══ Records for processing ══

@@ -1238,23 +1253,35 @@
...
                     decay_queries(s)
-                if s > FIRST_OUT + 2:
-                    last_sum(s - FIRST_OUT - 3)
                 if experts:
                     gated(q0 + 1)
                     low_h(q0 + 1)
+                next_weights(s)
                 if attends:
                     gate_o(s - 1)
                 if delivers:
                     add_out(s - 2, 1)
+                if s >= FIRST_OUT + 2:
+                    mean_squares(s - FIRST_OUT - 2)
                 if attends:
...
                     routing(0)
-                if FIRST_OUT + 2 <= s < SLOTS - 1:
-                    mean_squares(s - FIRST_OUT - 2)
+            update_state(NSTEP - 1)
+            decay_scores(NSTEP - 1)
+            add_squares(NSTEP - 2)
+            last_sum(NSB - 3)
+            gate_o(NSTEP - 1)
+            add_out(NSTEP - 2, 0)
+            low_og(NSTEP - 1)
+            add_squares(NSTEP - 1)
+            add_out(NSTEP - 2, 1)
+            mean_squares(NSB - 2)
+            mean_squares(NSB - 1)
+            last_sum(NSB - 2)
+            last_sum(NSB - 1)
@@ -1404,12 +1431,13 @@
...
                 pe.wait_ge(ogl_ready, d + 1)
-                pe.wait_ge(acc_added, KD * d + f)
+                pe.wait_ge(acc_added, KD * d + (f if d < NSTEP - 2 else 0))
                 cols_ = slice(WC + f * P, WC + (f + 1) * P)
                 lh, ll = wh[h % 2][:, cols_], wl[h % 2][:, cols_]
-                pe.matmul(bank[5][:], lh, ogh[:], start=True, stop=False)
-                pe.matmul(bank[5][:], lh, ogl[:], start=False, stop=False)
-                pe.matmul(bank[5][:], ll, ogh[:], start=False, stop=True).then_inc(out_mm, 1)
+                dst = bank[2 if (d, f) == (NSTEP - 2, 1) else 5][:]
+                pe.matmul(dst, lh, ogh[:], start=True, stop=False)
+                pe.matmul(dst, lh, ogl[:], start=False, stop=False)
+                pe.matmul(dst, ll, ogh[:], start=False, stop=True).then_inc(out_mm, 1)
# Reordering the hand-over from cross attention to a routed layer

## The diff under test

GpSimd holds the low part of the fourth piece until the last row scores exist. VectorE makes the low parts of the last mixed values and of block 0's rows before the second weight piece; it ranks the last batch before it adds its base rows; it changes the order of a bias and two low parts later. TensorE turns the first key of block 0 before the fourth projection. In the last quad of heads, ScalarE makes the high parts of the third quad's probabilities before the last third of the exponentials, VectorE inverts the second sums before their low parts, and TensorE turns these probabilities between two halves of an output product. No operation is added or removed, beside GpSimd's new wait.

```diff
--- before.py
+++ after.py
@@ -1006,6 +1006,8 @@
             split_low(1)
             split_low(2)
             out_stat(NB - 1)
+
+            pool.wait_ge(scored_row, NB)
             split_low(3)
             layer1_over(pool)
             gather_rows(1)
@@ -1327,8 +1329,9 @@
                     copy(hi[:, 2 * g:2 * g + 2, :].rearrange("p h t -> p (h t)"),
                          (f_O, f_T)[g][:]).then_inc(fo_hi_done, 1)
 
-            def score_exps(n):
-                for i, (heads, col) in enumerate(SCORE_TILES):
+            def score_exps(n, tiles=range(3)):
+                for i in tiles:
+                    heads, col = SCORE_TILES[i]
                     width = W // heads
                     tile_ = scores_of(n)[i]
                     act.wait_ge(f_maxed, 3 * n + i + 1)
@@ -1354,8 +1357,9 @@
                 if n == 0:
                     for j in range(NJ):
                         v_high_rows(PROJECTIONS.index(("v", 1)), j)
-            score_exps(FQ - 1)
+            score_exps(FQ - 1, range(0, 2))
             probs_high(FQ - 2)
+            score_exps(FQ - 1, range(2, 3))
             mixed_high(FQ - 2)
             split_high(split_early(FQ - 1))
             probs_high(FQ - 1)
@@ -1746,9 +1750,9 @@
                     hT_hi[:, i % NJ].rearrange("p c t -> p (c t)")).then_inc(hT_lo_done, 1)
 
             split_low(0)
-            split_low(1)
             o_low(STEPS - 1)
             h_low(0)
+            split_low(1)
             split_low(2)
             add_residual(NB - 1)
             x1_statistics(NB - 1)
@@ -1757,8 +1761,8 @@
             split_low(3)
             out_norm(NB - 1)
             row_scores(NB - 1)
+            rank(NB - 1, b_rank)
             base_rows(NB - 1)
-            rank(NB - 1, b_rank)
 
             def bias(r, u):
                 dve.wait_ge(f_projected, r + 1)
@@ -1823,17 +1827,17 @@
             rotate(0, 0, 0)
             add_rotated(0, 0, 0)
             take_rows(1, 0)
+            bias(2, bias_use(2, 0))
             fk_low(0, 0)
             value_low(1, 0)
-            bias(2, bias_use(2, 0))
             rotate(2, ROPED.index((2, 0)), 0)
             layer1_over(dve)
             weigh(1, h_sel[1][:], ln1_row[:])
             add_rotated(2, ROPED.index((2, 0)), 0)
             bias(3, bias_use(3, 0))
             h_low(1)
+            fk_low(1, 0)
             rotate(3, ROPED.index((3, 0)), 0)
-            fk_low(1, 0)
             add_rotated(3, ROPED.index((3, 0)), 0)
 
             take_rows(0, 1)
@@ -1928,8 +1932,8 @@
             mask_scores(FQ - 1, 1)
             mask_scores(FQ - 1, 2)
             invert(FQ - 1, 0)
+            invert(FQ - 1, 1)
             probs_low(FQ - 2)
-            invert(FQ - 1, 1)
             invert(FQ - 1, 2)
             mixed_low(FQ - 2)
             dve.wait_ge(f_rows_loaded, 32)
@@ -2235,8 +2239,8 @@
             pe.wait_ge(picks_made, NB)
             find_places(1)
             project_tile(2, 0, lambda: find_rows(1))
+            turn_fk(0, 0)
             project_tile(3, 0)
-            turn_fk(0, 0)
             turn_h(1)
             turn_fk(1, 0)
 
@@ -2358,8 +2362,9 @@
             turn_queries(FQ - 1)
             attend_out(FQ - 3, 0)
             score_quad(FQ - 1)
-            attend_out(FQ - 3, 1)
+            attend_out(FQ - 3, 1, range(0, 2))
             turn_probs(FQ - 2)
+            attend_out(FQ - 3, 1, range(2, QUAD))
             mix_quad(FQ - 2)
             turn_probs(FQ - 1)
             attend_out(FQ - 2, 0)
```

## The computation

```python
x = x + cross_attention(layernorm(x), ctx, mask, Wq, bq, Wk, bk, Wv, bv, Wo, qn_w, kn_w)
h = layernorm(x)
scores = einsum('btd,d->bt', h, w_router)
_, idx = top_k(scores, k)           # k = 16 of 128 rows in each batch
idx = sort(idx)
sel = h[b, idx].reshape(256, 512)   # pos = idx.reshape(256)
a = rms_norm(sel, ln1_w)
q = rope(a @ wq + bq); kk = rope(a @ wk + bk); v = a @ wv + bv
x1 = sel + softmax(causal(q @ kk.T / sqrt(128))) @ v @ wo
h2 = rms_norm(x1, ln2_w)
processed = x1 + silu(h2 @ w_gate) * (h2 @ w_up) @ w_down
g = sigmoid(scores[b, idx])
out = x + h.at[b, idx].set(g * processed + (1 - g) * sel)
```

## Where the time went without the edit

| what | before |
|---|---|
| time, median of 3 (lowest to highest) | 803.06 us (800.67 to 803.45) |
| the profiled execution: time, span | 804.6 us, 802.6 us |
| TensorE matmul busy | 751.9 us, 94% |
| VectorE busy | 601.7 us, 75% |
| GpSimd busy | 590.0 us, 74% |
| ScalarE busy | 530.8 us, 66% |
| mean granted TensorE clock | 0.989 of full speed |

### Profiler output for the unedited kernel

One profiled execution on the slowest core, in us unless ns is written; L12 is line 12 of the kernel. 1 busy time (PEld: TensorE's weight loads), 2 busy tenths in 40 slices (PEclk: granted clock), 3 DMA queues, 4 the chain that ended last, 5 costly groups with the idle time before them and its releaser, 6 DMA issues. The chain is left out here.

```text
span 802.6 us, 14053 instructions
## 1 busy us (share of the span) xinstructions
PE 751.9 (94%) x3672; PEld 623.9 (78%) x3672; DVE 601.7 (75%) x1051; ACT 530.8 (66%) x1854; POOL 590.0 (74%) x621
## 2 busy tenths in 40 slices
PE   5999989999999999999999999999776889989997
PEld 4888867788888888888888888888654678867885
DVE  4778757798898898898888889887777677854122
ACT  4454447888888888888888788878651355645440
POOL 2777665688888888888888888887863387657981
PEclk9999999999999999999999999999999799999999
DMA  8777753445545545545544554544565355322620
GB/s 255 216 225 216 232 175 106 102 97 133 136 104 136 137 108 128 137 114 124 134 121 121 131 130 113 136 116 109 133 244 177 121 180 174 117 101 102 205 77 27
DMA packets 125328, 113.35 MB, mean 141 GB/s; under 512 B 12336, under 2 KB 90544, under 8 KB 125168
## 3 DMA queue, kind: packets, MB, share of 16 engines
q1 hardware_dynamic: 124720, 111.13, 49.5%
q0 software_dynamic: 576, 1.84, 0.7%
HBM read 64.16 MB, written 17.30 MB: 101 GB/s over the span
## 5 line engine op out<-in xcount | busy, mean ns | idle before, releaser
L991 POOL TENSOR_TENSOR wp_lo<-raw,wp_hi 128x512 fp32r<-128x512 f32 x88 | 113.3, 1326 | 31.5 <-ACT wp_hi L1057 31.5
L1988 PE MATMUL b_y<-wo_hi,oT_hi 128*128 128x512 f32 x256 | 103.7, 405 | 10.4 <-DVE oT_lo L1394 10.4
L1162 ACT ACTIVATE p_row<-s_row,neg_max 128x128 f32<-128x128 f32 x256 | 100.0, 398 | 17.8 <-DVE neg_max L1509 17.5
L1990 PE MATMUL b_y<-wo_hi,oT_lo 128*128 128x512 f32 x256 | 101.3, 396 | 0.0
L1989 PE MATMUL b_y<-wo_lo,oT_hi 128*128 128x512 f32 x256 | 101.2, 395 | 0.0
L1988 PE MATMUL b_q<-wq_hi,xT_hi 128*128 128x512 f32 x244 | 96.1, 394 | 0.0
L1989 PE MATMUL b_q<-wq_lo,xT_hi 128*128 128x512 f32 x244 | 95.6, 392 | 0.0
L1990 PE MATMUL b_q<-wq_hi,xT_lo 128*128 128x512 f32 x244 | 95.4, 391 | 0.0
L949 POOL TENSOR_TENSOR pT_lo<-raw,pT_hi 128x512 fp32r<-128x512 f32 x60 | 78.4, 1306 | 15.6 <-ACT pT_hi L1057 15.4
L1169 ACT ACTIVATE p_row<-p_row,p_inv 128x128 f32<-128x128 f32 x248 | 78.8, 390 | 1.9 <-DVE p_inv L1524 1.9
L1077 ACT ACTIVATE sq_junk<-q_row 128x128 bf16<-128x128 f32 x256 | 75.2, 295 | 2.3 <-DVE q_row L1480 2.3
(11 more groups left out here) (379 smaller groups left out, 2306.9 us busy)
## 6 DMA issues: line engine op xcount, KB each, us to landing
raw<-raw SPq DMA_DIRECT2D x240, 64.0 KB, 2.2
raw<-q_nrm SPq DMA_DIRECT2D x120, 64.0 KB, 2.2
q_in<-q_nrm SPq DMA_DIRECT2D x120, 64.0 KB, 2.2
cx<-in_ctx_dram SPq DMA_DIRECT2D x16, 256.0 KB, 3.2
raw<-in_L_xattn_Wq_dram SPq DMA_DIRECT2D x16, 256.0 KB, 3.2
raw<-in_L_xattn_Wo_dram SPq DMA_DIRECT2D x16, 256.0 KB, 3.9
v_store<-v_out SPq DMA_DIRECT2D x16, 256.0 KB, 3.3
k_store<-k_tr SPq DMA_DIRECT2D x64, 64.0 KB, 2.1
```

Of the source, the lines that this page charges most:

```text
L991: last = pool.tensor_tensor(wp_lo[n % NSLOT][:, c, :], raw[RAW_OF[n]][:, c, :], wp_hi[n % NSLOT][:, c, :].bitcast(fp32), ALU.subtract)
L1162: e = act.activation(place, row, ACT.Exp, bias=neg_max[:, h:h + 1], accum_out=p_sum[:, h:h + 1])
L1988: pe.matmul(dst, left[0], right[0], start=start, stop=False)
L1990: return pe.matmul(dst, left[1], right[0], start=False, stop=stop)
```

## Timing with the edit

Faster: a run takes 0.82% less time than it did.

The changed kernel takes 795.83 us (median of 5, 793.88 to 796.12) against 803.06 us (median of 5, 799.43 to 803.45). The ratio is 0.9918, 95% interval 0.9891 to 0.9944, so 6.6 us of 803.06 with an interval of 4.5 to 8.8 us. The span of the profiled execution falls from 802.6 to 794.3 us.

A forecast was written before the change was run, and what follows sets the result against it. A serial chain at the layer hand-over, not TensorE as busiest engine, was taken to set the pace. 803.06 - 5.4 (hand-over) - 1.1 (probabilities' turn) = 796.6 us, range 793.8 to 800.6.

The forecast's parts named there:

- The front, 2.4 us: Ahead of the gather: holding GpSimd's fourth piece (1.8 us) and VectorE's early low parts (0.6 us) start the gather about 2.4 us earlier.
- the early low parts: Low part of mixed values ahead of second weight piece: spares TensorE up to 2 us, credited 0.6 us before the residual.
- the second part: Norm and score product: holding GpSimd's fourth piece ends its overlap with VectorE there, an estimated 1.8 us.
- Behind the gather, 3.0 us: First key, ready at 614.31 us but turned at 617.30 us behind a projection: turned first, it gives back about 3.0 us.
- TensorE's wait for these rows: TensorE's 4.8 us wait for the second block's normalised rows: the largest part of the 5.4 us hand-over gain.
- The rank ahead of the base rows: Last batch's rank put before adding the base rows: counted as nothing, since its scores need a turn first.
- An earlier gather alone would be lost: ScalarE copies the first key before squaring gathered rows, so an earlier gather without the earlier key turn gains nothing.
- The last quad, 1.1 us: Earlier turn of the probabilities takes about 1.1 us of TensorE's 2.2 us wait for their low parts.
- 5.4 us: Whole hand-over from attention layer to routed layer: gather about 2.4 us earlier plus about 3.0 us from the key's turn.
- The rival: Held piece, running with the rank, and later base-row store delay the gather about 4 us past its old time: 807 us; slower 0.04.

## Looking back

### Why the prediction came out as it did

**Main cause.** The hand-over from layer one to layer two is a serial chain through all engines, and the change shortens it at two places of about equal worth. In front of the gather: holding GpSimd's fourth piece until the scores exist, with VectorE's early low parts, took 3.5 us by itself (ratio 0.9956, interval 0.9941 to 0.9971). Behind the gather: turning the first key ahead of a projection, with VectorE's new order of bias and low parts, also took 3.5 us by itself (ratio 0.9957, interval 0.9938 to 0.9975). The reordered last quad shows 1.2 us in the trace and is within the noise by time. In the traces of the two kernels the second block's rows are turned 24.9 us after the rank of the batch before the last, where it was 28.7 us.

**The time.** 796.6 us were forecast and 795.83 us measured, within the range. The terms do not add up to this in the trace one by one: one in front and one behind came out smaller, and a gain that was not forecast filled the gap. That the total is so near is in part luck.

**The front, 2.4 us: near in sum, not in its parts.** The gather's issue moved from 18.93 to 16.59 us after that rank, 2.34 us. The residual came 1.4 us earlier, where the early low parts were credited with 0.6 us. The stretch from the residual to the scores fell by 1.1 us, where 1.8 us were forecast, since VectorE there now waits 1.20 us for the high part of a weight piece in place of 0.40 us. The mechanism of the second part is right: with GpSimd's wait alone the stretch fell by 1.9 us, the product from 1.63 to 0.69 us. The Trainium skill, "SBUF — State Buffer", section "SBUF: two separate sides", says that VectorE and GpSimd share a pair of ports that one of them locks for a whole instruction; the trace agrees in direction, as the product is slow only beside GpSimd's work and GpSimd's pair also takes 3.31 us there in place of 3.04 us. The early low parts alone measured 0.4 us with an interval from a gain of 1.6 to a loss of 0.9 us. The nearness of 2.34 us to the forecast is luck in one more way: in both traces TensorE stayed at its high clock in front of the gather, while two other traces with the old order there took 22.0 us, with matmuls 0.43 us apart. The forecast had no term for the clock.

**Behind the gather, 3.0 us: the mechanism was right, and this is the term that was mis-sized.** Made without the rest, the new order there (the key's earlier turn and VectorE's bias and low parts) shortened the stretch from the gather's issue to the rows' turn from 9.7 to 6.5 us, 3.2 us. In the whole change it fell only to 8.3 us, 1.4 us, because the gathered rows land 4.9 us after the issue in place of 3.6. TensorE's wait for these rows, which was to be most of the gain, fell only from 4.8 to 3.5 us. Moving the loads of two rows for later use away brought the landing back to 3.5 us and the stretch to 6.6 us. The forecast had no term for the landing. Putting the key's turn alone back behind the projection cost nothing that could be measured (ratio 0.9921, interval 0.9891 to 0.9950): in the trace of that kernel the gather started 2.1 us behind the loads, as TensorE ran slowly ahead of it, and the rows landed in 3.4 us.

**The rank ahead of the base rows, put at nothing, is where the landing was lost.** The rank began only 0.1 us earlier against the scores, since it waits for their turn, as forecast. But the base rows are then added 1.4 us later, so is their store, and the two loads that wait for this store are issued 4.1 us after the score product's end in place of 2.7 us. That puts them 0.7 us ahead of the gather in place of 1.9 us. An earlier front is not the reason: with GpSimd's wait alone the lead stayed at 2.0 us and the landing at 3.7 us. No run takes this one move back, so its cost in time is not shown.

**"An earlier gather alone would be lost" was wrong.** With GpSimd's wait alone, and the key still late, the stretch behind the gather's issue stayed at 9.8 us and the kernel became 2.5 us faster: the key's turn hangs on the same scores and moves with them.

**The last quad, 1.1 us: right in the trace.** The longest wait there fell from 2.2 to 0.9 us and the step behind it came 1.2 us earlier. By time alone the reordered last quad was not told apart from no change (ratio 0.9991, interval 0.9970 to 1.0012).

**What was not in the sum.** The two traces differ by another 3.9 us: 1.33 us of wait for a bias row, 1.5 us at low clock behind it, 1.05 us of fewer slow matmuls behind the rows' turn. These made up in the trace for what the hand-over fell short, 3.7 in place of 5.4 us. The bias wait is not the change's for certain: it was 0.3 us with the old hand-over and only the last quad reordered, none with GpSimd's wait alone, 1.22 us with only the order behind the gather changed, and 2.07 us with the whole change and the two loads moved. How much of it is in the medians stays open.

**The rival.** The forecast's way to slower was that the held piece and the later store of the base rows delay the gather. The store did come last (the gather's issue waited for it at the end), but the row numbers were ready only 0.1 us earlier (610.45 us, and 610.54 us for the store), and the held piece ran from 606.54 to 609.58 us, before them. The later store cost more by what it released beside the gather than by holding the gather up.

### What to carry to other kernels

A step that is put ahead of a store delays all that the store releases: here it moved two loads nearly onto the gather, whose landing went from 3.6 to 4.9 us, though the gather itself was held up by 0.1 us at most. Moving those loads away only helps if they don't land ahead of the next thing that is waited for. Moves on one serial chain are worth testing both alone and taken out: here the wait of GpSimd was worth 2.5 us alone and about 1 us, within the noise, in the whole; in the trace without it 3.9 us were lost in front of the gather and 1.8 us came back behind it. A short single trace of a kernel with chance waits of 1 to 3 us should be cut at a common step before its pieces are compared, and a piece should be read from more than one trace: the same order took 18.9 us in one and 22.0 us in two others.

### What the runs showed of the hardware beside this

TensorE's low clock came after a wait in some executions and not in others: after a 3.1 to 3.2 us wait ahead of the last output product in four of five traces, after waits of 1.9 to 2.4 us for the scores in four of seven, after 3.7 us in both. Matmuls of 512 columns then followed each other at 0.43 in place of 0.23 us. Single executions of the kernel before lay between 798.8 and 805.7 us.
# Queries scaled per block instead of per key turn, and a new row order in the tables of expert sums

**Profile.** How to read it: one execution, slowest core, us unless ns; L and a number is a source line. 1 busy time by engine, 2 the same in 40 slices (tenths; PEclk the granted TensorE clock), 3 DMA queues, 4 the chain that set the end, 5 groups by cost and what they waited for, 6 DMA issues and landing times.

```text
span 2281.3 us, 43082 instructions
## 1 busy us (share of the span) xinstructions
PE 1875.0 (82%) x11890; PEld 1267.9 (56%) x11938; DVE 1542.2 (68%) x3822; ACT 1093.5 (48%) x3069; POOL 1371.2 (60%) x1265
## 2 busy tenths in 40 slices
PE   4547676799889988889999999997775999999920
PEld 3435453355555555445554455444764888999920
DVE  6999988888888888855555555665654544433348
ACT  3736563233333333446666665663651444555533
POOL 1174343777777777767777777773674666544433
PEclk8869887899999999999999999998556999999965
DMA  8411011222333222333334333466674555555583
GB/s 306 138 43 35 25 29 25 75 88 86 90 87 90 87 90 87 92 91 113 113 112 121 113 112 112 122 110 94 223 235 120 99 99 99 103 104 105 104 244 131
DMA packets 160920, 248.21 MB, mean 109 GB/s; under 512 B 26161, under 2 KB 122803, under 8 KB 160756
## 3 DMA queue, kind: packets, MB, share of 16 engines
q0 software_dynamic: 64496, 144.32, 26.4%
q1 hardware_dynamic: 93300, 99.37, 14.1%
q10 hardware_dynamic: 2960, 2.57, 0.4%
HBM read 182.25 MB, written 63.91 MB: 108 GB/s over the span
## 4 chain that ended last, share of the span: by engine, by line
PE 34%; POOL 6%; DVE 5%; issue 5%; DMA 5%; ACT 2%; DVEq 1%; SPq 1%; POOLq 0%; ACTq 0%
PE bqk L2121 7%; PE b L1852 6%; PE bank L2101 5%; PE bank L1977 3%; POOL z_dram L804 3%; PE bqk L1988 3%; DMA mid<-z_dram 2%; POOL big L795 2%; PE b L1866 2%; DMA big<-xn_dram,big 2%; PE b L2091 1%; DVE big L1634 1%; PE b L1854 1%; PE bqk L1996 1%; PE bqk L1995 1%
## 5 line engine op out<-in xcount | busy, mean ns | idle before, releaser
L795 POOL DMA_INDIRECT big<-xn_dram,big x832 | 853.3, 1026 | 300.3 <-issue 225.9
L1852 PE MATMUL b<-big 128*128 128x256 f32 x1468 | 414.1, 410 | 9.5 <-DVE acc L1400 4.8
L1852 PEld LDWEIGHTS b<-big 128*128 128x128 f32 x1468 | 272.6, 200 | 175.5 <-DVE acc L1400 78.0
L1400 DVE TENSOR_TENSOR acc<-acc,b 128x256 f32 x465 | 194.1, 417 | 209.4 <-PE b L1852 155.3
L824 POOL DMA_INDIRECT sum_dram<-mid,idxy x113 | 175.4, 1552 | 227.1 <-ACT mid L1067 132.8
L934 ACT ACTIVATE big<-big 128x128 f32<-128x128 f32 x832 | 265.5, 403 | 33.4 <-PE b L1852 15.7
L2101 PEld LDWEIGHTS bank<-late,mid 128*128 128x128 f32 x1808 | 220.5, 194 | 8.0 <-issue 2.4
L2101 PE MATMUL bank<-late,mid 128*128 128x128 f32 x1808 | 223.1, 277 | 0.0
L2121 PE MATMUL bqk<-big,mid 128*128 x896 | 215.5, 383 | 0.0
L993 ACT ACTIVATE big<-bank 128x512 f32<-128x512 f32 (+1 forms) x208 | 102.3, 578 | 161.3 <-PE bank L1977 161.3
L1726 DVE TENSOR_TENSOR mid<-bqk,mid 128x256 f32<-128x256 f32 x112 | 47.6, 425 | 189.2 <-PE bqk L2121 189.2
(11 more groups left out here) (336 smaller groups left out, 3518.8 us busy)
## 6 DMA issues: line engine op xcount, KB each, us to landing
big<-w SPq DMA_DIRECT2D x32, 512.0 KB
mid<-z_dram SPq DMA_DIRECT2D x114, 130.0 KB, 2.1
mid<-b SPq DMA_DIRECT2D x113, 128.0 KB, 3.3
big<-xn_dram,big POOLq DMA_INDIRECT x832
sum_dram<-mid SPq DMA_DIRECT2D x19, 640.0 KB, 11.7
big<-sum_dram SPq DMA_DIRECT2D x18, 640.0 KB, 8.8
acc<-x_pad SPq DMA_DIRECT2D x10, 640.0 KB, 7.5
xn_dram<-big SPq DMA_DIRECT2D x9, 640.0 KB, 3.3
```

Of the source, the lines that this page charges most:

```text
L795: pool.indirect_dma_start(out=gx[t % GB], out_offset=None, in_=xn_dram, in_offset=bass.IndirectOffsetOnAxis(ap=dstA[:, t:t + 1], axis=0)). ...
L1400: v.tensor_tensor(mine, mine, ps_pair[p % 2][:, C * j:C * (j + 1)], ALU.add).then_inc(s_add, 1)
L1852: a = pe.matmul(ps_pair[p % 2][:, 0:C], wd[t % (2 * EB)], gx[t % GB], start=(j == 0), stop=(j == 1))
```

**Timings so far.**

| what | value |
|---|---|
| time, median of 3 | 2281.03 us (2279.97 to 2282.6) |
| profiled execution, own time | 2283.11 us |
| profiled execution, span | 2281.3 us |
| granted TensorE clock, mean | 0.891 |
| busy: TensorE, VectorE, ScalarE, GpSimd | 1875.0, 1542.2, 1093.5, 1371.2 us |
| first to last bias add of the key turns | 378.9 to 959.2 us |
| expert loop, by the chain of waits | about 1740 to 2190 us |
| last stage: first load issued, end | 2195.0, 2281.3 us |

═══

## Work request
Using the data above, extract exactly the lines from the one that holds "s > FIRST_OUT" to the one that holds "add_out(s - 2, 1)", both ends included, and no others.

## Answer to this problem
-                if s > FIRST_OUT + 2:
-                    last_sum(s - FIRST_OUT - 3)
                 if experts:
                     gated(q0 + 1)
                     low_h(q0 + 1)
+                next_weights(s)
                 if attends:
                     gate_o(s - 1)
                 if delivers:
                     add_out(s - 2, 1)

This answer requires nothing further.